I recently came across a quote that made me stop and think.
“You must stay drunk on writing so reality cannot destroy you.”
― Ray Bradbury
Okay, so you all know that I’m crazy about Ray Bradbury’s writing, but I’m not going to encourage drinking yourself into a good story. Not literally, anyway. But his words are genius. Serious genius.
This quote made me think about why NaNoWriMo is such a great tool for writers.
During NaNoWriMo, I challenged myself to write double the amount of words as the challenge asked, and what came of that is pretty much what Bradbury is talking about. I was sucked into my story so deeply that I wouldn’t have been able to get out even if I wanted to. It was like every book and TV show and movie out there, my common and deadly distractions, just melted away to make way for the 100,000 words I had in mind. That’s what you need to get the good writing out.
Honestly, I don’t really remember actually learning anything in school during the month of November, but I must have. You know, at some point. Probably.
I don’t remember what I blogged about either. And yet I blogged every single week day of that month.
But the point is that I was so involved in my work that I didn’t get distracted. To the point that I never actually stopped thinking about my story. Ever. Sure, maybe I was writing papers and studying for tests, but while I was doing that, I was still writing. I was still thinking about the scene I wrote last night or the one that was trying to get out of my head at that moment.
That’s what you need to get to really get those words out. The ones that hold magic in the palms of their hands and paint pictures that stay in the back of readers’ heads even when they are doing other things. Even when they should be thinking about school or work. Those are the words we all want to find.

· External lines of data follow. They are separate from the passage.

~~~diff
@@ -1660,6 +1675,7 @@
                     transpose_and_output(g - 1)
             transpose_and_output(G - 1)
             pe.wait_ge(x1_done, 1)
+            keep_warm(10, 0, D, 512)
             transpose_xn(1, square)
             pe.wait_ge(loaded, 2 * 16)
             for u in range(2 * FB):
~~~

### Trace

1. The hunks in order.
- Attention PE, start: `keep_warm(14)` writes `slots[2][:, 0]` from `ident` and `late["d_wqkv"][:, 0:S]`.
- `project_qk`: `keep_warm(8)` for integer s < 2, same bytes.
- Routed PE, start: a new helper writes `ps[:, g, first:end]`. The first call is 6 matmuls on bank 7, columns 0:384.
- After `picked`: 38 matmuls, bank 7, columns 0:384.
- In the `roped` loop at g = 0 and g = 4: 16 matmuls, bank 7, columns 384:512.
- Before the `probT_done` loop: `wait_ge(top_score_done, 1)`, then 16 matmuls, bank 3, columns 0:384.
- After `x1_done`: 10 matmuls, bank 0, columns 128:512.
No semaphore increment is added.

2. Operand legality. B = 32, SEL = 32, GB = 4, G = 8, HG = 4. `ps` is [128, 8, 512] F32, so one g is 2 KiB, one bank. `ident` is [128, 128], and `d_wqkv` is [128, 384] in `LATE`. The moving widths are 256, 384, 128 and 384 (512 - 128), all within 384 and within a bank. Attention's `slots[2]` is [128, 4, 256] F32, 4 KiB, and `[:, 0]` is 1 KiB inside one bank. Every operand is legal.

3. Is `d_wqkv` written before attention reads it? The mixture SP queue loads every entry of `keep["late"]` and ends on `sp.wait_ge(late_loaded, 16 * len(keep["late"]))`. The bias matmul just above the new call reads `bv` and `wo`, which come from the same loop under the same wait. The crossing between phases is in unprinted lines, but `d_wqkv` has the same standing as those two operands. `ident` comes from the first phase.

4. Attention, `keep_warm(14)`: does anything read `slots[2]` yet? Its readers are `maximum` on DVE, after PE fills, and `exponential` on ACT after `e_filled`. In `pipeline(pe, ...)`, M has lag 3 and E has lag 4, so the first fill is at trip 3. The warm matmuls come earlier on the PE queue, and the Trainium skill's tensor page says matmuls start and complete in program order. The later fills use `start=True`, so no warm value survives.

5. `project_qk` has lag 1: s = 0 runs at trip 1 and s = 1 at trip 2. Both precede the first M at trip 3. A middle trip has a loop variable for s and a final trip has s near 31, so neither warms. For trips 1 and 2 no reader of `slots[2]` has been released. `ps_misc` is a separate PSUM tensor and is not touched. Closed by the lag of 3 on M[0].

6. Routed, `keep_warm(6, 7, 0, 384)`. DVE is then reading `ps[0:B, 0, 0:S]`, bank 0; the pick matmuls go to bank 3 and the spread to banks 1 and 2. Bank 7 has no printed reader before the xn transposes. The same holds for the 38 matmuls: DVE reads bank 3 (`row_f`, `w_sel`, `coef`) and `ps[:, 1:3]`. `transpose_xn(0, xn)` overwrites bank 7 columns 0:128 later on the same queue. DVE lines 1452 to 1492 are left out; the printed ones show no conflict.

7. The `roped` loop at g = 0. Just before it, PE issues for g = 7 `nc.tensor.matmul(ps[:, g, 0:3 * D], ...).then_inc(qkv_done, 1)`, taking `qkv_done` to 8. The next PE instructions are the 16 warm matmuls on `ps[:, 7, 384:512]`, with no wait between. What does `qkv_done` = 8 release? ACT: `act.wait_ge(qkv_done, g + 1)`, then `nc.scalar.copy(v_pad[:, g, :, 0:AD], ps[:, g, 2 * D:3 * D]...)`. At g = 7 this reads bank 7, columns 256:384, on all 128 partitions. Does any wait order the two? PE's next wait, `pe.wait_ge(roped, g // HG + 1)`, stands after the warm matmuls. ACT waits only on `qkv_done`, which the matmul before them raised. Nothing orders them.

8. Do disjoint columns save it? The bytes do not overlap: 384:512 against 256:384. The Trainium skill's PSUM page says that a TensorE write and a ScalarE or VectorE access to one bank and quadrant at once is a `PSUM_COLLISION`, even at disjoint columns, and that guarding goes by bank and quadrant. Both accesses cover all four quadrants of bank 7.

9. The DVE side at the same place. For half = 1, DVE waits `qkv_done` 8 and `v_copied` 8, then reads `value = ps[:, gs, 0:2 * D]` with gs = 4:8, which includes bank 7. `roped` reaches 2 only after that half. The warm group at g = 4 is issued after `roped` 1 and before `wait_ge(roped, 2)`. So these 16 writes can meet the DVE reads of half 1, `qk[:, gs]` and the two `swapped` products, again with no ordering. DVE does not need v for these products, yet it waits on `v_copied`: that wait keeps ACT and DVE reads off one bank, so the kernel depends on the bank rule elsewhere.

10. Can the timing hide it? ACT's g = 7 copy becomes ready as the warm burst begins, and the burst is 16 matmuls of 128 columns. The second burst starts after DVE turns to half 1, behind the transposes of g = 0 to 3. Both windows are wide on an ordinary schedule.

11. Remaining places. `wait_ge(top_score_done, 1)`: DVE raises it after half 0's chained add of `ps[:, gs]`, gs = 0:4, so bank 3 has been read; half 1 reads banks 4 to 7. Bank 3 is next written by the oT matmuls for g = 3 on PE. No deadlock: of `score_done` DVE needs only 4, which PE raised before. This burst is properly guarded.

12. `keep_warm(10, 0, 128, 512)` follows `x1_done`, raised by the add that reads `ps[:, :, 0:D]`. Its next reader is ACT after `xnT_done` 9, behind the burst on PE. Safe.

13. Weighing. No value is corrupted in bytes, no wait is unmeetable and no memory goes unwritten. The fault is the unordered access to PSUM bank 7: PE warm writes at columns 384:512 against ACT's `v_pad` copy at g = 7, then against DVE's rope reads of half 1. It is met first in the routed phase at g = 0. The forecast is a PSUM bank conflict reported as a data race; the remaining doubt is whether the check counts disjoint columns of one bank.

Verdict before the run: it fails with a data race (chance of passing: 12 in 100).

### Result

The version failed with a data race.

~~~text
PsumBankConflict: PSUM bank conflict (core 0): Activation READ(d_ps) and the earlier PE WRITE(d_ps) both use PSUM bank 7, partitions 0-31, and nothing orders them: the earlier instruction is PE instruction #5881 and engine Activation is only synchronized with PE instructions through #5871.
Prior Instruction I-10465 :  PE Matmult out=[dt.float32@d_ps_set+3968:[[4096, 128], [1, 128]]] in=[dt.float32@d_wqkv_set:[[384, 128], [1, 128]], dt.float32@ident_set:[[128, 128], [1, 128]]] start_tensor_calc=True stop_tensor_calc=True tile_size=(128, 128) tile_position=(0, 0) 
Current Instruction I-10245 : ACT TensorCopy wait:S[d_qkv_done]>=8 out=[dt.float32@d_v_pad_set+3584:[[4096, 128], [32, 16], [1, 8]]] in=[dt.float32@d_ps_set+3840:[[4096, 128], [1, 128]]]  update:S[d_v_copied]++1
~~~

I know you are coming to me for advice. You want to know how to find the inspiration and the ideas and you want answers. But writing is different for everybody. I can’t tell you where to find that one thing that will inspire you. I can’t hand you the headphones with the song that will change your life. I can’t point in the direction of the poem that will move you to tears. That’s something you’re going to have to do.
But that’s what makes the journey of writing that much better!
I give NaNoWriMo a lot of credit for my writing because it was amazing to get to interact with other writers and know that we were all in the same boat. That we were all rooting for each other. It deserves a lot of credit.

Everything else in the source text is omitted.